In the unique reclaim path of BytesMut::reserve, the condition

if v_capacity >= new_cap + offset

uses an unchecked addition. When new_cap + offset overflows usize in release builds, this condition may incorrectly pass, causing self.cap to be set to a value that exceeds the actual allocated capacity. Subsequent APIs such as spare_capacity_mut() then trust this corrupted cap value and may create out-of-bounds slices, leading to UB.

This behavior is observable in release builds (integer overflow wraps), whereas debug builds panic due to overflow checks.

PoC

use bytes::*;

fn main() {
    let mut a = BytesMut::from(&b"hello world"[..]);
    let mut b = a.split_off(5);

    // Ensure b becomes the unique owner of the backing storage
    drop(a);

    // Trigger overflow in new_cap + offset inside reserve
    b.reserve(usize::MAX - 6);

    // This call relies on the corrupted cap and may cause UB & HBO
    b.put_u8(b'h');
}

Workarounds

Users of BytesMut::reserve are only affected if integer overflow checks are configured to wrap. When integer overflow is configured to panic, this issue does not apply.

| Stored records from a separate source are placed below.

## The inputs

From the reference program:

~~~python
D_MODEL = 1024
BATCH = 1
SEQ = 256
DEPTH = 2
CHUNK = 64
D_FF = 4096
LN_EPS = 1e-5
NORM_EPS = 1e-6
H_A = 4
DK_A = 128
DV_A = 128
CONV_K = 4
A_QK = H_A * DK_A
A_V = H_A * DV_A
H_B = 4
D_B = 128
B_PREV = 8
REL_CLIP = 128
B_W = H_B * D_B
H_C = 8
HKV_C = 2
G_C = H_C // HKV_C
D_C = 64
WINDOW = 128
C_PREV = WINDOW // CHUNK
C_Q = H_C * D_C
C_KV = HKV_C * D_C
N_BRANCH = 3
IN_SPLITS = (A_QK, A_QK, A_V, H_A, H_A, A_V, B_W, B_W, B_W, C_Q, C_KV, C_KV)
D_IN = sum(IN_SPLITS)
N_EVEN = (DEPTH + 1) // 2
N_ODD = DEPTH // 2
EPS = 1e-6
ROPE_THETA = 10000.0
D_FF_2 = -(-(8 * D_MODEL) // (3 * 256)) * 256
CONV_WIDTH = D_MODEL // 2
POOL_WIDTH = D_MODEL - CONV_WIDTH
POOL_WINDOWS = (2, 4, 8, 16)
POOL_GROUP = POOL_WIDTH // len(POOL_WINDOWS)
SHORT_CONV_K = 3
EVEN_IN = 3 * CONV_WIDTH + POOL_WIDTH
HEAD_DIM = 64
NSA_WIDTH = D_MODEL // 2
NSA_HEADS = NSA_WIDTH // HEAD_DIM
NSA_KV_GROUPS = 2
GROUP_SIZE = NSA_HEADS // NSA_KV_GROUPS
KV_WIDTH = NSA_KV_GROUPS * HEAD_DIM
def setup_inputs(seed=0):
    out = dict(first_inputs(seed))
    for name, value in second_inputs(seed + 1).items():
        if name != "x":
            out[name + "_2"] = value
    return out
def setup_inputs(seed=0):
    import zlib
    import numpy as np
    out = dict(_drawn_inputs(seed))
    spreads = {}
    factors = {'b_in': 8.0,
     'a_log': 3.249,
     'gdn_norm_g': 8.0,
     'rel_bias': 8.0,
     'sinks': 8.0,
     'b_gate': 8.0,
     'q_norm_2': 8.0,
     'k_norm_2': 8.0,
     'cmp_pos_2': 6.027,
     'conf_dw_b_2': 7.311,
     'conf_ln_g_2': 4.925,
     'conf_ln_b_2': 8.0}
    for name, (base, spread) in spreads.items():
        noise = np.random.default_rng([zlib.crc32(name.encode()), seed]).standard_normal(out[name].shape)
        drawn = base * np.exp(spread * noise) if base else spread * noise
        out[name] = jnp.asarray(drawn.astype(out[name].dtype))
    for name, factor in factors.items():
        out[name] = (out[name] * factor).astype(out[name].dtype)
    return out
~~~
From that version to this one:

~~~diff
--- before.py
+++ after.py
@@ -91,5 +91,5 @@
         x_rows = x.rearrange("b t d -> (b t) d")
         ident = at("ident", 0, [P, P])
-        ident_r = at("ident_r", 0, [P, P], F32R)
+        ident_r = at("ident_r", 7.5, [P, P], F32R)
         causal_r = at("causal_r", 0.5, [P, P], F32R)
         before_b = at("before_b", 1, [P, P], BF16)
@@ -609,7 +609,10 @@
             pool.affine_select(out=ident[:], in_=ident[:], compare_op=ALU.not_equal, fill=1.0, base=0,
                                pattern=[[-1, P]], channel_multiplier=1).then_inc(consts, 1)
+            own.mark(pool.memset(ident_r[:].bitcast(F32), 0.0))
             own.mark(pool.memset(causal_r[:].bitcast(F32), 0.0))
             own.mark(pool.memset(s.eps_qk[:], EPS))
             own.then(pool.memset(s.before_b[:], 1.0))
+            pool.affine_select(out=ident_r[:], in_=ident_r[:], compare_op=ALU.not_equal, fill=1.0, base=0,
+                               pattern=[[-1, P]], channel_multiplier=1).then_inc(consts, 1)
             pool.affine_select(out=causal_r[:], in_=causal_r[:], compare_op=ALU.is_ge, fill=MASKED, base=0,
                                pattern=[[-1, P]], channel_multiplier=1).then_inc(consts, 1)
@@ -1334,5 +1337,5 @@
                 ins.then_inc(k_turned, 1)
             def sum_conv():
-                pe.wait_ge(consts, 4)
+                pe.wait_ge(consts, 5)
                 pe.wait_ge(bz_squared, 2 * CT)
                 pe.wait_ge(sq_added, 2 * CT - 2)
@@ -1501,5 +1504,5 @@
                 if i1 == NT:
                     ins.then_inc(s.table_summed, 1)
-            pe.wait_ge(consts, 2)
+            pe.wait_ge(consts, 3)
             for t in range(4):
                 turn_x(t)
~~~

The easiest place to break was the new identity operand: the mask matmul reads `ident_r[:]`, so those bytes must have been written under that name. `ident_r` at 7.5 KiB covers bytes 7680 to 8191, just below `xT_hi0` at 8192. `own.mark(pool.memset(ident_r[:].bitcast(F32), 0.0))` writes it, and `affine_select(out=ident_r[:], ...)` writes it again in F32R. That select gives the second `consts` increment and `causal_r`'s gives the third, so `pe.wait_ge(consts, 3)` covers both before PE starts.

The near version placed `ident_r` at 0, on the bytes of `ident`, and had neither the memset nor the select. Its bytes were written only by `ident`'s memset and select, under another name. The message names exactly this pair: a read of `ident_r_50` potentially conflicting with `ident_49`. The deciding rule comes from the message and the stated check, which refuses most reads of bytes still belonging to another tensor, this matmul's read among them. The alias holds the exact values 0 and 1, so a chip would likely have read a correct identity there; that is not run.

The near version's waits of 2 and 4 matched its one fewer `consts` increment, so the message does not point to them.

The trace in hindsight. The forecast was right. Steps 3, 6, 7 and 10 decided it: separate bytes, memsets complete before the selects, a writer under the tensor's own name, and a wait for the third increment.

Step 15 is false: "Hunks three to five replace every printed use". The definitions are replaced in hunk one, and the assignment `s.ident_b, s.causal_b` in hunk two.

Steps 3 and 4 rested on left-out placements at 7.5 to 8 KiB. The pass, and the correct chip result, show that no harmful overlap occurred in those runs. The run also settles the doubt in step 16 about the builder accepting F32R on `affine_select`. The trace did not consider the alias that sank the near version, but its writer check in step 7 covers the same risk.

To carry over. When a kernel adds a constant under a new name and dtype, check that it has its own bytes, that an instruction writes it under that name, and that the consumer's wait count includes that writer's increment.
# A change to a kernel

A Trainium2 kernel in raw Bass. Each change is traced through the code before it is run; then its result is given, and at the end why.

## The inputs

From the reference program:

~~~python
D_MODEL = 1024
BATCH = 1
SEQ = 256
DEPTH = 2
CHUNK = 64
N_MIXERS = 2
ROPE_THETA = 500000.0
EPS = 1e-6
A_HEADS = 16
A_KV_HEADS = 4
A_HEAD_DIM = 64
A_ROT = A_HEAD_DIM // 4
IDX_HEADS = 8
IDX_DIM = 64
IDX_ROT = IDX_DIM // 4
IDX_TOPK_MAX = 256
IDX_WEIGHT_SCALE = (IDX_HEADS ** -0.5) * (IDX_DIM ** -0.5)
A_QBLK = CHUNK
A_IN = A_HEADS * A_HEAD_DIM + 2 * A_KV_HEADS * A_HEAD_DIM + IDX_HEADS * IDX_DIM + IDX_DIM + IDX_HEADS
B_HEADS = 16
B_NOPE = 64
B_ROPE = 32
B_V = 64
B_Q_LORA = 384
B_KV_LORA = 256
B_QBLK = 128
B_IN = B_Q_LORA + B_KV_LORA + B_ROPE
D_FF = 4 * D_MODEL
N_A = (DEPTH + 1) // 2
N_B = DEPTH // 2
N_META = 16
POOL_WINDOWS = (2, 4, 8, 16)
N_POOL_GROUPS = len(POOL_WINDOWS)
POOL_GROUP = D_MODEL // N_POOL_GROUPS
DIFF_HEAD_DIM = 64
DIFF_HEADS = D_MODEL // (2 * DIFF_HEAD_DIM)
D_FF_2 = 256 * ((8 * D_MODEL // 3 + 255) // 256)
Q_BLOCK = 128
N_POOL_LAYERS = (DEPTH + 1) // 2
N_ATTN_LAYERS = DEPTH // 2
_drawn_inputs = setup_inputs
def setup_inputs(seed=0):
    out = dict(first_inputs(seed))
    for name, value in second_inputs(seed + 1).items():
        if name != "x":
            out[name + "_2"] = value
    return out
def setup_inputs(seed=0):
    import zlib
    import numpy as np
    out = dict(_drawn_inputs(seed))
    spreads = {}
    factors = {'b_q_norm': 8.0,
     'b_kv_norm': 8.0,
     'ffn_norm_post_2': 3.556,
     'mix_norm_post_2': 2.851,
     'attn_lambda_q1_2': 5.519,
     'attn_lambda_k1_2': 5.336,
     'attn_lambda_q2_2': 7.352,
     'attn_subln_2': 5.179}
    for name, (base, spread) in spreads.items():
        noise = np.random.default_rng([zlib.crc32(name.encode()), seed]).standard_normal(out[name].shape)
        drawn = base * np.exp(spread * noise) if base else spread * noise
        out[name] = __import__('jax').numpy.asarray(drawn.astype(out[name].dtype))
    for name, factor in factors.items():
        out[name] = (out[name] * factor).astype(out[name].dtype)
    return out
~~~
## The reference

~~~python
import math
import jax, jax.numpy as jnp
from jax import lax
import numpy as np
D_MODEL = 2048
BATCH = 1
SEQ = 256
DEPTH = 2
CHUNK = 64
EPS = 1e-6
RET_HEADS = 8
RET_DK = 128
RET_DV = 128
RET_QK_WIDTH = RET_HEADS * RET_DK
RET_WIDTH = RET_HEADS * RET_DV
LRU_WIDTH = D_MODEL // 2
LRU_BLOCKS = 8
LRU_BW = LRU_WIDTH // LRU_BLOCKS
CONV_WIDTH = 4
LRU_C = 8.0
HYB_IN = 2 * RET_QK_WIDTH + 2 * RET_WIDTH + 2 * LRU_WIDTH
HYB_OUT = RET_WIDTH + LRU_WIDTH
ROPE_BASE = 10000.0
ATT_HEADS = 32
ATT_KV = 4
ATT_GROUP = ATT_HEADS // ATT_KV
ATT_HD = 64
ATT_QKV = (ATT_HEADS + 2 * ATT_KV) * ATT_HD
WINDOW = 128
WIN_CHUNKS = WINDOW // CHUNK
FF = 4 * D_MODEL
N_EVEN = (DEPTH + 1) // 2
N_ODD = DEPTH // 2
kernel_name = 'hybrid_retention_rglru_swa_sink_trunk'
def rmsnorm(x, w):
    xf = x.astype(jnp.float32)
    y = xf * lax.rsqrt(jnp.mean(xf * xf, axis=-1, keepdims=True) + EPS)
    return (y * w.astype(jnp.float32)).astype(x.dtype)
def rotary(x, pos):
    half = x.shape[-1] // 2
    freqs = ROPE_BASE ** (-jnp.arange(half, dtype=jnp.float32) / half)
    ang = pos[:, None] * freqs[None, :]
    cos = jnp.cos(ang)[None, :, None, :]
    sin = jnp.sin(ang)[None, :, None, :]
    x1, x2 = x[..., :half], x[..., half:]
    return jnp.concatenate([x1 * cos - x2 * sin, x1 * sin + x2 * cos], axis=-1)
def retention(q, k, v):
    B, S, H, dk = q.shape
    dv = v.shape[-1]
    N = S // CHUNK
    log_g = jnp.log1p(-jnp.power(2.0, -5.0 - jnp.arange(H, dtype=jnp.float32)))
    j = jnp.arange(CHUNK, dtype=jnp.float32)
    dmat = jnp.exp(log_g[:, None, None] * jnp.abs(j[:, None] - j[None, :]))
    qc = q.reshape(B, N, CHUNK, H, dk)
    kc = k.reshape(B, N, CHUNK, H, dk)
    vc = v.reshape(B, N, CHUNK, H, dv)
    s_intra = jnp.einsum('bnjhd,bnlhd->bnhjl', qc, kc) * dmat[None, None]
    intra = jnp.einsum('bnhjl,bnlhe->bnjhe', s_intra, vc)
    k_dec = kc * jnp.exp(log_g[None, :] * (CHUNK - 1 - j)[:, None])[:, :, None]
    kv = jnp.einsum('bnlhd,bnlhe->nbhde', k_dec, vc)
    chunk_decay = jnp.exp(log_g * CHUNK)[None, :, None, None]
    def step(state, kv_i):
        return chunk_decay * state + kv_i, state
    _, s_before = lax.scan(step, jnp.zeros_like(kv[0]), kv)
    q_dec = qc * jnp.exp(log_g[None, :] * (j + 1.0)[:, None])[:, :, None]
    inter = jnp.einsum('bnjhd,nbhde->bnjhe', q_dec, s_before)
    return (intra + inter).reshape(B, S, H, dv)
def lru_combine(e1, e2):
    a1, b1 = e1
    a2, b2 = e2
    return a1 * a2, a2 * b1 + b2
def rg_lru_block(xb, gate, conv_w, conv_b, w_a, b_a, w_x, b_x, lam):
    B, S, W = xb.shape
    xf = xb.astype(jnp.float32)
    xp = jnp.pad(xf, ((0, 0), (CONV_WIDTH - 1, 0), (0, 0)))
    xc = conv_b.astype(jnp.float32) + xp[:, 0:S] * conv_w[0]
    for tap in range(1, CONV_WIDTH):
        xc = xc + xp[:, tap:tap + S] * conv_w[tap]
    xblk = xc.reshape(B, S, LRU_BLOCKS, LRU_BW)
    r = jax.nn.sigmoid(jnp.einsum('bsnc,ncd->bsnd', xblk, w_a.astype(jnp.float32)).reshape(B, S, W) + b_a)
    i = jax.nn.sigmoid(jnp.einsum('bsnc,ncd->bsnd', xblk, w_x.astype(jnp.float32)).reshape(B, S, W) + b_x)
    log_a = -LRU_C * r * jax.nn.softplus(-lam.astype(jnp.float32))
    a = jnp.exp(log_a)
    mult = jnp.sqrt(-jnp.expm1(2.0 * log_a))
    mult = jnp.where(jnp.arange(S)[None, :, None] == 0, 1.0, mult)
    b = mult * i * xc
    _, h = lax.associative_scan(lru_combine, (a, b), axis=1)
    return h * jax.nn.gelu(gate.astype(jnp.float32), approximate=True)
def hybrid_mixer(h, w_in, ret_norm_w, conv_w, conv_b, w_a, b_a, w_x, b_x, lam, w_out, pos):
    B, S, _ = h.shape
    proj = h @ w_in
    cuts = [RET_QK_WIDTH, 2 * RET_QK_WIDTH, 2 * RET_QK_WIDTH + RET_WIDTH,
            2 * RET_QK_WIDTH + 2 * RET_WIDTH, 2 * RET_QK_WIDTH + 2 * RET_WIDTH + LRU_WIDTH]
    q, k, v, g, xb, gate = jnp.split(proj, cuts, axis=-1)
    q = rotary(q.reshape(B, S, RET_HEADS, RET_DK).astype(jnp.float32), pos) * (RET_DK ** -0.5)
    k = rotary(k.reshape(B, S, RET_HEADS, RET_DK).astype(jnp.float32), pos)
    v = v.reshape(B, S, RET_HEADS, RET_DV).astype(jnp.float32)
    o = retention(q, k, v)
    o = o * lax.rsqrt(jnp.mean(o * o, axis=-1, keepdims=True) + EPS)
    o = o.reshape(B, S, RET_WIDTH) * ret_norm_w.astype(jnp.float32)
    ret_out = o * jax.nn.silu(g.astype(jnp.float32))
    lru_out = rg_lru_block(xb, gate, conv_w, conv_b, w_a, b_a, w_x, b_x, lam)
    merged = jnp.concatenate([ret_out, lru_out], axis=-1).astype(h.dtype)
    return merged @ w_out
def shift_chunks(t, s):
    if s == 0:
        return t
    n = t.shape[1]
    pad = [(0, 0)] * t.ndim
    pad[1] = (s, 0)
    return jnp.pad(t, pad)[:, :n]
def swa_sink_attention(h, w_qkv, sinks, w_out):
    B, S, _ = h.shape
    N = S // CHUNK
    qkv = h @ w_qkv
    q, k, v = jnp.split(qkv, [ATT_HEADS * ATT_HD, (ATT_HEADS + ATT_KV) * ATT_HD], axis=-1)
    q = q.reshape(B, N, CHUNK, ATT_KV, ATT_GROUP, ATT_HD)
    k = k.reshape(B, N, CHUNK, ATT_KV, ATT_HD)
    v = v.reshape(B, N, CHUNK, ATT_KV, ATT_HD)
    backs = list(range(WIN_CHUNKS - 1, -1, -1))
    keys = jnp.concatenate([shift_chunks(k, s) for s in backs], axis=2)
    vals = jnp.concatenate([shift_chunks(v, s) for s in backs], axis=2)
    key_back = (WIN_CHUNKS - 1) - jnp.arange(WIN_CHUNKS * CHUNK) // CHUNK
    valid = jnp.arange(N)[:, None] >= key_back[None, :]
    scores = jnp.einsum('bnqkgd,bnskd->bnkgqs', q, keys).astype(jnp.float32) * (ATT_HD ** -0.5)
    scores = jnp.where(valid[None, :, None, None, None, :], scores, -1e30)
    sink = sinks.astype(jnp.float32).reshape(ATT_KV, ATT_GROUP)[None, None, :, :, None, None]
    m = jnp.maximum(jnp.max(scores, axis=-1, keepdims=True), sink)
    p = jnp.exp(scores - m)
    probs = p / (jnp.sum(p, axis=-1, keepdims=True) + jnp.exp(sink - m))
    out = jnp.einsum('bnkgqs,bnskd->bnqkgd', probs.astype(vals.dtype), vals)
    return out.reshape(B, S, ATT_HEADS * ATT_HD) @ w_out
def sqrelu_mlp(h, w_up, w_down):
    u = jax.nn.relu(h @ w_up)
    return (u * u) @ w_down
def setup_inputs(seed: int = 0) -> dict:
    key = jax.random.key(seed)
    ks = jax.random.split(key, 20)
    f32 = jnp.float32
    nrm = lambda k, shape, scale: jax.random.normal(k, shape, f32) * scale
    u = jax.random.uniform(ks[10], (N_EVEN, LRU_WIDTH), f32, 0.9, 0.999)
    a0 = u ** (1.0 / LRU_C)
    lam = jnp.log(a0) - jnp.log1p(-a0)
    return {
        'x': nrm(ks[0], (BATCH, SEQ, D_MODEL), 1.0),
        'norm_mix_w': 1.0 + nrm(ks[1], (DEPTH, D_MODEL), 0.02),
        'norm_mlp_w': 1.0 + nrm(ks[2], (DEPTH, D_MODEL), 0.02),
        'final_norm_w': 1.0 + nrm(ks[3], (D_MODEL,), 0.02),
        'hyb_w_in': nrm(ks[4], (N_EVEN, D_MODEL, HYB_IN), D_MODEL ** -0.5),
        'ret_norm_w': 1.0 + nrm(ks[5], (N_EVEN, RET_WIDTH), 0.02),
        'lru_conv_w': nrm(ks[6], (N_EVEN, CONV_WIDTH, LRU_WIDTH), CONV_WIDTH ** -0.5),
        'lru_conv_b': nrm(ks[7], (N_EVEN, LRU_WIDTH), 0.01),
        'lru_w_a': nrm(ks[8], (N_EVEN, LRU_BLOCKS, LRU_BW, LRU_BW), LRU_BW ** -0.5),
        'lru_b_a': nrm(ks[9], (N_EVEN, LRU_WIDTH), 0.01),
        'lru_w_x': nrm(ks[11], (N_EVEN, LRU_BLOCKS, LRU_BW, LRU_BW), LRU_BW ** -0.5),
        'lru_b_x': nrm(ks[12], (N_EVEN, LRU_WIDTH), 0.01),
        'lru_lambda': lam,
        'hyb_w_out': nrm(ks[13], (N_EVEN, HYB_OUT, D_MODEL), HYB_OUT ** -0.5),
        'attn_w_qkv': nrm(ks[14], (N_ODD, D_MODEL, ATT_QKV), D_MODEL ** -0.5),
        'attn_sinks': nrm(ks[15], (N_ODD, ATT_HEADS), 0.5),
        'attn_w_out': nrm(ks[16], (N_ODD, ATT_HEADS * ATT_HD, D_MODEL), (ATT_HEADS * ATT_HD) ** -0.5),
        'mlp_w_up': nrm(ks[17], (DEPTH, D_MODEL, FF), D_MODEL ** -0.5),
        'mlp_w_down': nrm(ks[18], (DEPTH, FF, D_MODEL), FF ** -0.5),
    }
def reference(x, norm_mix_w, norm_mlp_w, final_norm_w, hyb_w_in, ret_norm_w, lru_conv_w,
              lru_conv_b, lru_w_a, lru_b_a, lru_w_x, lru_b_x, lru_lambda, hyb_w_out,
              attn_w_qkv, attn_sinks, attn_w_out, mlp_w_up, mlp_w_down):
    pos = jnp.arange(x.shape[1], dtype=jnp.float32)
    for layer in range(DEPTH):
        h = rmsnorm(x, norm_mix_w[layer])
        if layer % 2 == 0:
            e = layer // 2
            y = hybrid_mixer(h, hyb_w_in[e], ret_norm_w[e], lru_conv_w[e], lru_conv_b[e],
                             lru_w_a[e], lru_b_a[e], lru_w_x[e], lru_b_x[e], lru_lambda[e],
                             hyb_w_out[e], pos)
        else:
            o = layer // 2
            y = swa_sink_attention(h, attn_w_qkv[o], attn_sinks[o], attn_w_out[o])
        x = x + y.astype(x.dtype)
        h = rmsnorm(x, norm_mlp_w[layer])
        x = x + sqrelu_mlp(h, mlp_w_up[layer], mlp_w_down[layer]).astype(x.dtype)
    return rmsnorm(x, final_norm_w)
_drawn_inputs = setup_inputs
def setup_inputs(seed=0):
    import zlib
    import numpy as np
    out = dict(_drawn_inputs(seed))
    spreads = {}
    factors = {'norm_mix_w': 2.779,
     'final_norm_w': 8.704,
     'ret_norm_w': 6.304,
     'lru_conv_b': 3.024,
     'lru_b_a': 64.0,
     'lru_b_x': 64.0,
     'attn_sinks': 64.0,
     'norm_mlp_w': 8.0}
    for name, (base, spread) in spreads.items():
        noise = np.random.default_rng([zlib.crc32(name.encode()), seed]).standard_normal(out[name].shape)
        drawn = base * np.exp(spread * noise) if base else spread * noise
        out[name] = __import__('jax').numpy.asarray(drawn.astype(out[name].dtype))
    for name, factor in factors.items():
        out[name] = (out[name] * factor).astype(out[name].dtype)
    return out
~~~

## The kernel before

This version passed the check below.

time: Denial of Service via Stack Exhaustion

RUSTSEC-2026-0009

Impact

When user-provided input is provided to any type that parses with the RFC 2822 format, a denial of service attack via stack exhaustion is possible. The attack relies on formally deprecated and rarely-used features that are part of the RFC 2822 format used in a malicious manner. Ordinary, non-malicious input will never encounter this scenario.

Patches

A limit to the depth of recursion was added in v0.3.47. From this version, an error will be returned rather than exhausting the stack.

Workarounds

Limiting the length of user input is the simplest way to avoid stack exhaustion, as the amount of the stack consumed would be at most a factor of the length of the input.